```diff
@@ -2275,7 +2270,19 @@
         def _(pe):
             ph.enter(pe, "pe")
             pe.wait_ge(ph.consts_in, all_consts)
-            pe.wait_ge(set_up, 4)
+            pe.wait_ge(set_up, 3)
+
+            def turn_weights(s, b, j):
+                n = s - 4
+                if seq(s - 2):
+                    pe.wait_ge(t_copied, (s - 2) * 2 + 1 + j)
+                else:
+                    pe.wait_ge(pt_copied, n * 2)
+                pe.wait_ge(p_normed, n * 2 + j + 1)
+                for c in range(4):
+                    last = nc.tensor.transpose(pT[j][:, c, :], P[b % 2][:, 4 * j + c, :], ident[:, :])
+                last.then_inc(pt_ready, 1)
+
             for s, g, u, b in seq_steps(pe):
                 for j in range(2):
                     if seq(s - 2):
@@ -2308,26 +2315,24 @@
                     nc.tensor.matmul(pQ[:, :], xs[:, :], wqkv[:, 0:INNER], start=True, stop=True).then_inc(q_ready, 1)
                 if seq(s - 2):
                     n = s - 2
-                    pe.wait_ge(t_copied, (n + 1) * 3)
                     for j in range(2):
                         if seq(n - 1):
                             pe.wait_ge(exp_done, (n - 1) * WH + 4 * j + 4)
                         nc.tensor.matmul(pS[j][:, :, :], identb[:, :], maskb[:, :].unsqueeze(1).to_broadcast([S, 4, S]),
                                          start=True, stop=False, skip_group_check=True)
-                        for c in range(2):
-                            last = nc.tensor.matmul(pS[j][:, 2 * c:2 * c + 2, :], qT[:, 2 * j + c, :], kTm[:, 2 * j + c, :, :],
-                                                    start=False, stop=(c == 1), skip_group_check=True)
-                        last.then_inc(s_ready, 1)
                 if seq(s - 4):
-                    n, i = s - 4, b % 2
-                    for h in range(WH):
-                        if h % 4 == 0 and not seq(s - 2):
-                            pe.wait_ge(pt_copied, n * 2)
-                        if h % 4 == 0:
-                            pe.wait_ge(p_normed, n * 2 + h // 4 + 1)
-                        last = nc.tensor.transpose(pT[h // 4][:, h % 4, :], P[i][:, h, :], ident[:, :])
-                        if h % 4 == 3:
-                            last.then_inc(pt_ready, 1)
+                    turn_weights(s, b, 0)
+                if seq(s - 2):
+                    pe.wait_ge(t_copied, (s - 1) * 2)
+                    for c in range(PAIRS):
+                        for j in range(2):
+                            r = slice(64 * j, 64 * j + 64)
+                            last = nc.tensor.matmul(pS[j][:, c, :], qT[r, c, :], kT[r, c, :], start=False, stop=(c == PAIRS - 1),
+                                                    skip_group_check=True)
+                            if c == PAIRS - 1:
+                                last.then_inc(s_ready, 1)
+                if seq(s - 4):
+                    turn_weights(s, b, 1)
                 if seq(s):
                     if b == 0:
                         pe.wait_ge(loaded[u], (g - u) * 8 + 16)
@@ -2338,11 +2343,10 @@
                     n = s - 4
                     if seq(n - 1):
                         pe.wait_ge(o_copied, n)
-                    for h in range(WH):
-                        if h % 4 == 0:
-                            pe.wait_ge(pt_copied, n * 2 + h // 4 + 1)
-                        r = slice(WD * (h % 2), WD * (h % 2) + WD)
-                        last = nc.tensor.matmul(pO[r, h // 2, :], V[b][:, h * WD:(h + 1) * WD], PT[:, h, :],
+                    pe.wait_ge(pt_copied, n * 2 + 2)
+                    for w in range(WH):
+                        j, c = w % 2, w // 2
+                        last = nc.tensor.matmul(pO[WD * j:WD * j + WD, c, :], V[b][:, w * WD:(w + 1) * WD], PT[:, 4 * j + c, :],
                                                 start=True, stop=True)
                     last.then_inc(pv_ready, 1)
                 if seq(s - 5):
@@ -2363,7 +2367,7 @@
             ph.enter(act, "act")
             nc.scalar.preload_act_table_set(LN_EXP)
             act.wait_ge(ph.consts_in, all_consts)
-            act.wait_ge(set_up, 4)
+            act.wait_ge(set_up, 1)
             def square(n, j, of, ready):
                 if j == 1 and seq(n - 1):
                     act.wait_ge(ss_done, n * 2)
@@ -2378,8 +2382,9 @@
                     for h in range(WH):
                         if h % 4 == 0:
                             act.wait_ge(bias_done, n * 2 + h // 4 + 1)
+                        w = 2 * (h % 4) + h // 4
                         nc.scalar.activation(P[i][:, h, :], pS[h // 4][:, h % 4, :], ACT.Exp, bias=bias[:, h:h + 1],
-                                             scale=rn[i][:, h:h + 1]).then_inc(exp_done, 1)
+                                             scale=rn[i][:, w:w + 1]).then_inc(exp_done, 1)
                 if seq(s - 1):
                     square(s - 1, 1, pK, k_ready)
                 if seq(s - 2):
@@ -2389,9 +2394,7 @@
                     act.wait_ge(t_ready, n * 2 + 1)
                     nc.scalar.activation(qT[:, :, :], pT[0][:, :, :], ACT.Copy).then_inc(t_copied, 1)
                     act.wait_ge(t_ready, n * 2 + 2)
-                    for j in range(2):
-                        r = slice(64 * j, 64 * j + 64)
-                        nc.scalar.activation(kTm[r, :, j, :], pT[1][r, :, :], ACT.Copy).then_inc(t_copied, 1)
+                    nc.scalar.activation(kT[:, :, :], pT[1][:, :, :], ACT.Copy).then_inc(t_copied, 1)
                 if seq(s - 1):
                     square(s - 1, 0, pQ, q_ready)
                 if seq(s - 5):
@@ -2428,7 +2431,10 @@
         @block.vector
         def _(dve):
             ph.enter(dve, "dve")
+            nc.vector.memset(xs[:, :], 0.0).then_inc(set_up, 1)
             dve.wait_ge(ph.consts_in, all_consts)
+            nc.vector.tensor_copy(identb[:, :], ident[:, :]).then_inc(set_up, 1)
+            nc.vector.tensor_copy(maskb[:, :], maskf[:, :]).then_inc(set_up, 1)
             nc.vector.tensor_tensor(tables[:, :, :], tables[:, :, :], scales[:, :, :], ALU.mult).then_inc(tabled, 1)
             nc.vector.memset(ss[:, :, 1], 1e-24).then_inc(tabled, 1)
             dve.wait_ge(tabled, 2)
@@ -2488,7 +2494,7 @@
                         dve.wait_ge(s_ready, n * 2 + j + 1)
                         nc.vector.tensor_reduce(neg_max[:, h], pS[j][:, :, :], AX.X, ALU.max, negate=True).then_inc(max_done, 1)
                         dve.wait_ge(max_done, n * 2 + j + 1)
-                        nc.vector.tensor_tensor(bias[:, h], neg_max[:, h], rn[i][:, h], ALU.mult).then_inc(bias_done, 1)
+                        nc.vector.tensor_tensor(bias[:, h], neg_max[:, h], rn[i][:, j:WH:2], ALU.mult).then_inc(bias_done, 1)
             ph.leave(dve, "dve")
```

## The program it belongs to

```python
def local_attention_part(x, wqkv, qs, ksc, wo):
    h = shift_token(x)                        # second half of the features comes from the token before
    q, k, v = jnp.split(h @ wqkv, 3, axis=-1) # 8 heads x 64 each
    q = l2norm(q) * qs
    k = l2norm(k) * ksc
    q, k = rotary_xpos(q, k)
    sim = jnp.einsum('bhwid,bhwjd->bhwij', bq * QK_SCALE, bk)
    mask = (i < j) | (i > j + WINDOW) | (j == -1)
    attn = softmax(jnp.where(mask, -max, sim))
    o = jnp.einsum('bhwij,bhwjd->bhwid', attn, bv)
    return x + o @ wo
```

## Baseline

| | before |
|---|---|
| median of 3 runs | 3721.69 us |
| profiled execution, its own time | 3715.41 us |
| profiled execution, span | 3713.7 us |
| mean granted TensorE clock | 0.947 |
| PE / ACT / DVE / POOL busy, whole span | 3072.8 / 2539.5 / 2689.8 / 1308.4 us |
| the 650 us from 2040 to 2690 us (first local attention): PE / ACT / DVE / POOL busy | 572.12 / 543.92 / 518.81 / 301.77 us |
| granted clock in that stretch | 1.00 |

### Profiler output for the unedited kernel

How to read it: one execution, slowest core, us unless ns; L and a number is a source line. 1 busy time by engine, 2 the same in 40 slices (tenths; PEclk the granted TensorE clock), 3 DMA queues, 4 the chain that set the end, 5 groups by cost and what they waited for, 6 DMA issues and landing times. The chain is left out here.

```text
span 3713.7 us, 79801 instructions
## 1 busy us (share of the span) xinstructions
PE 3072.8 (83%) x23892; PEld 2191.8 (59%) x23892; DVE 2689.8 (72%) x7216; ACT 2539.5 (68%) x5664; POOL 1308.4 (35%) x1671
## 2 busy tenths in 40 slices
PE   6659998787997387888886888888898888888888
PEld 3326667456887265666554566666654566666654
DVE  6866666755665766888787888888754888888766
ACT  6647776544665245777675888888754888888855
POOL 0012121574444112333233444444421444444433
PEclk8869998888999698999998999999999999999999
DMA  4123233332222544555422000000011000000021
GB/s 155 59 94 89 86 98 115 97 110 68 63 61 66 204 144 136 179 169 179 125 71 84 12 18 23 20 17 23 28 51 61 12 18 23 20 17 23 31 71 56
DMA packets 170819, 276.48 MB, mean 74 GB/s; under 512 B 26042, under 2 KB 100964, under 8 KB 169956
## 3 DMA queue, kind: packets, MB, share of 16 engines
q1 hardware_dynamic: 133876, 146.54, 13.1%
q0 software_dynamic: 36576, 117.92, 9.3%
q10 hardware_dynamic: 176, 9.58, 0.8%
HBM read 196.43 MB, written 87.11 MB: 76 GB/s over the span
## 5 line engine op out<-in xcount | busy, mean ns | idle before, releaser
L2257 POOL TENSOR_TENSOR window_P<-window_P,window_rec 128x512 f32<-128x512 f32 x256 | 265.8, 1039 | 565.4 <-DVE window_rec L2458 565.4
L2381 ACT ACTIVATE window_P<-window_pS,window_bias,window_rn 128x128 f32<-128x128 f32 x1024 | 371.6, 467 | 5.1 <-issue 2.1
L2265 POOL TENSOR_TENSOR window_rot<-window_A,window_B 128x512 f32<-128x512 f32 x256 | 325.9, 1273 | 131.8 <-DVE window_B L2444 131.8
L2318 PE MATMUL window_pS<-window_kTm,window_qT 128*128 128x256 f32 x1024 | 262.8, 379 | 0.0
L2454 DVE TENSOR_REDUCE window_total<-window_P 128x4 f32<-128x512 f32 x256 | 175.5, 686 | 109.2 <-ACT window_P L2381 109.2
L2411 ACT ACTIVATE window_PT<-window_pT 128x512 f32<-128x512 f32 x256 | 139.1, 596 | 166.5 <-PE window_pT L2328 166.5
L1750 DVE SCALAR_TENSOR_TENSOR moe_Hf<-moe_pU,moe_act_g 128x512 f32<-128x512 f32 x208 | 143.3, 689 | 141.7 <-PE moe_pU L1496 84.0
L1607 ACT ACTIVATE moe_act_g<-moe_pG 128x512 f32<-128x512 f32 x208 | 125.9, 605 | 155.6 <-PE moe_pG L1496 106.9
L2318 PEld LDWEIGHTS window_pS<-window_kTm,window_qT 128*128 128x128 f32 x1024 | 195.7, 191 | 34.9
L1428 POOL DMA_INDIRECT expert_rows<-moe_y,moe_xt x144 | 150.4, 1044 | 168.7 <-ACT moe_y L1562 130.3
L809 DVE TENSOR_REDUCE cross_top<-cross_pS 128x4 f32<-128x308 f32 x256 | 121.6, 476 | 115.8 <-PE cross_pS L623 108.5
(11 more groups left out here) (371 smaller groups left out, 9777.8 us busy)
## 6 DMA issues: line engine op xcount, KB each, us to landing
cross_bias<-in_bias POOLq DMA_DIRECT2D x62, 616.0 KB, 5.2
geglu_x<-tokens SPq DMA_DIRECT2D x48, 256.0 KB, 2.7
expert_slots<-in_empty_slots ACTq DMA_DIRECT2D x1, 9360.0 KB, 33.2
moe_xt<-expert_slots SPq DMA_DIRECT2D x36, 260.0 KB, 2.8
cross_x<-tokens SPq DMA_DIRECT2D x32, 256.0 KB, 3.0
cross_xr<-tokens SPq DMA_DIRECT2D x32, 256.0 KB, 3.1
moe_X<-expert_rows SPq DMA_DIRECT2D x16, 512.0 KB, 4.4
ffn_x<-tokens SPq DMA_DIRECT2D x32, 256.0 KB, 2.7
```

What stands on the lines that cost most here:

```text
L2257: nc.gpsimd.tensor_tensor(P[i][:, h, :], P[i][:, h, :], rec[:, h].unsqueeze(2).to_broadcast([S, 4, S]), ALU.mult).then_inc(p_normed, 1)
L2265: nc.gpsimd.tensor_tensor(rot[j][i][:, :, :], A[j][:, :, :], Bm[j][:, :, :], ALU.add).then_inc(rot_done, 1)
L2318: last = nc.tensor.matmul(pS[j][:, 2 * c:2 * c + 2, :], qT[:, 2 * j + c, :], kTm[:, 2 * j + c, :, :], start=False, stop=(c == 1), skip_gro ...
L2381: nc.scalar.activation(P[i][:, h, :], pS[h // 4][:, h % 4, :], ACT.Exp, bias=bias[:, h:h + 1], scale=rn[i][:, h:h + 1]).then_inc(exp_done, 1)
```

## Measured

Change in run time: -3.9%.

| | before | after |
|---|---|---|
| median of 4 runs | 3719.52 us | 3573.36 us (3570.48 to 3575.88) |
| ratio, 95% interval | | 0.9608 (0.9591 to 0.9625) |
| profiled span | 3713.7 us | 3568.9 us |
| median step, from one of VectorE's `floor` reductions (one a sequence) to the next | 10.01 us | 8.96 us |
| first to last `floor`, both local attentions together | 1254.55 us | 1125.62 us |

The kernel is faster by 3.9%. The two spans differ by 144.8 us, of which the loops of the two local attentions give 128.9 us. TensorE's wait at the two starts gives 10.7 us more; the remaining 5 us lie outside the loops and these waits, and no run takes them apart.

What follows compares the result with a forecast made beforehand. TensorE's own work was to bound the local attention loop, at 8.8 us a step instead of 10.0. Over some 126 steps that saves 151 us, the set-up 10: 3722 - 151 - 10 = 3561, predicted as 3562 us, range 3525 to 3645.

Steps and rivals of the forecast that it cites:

### Instructions to follow
The answer must be every line of the records that holds the string "attn".

### Worked solution
    attn = softmax(jnp.where(mask, -max, sim))
    o = jnp.einsum('bhwij,bhwjd->bhwid', attn, bv)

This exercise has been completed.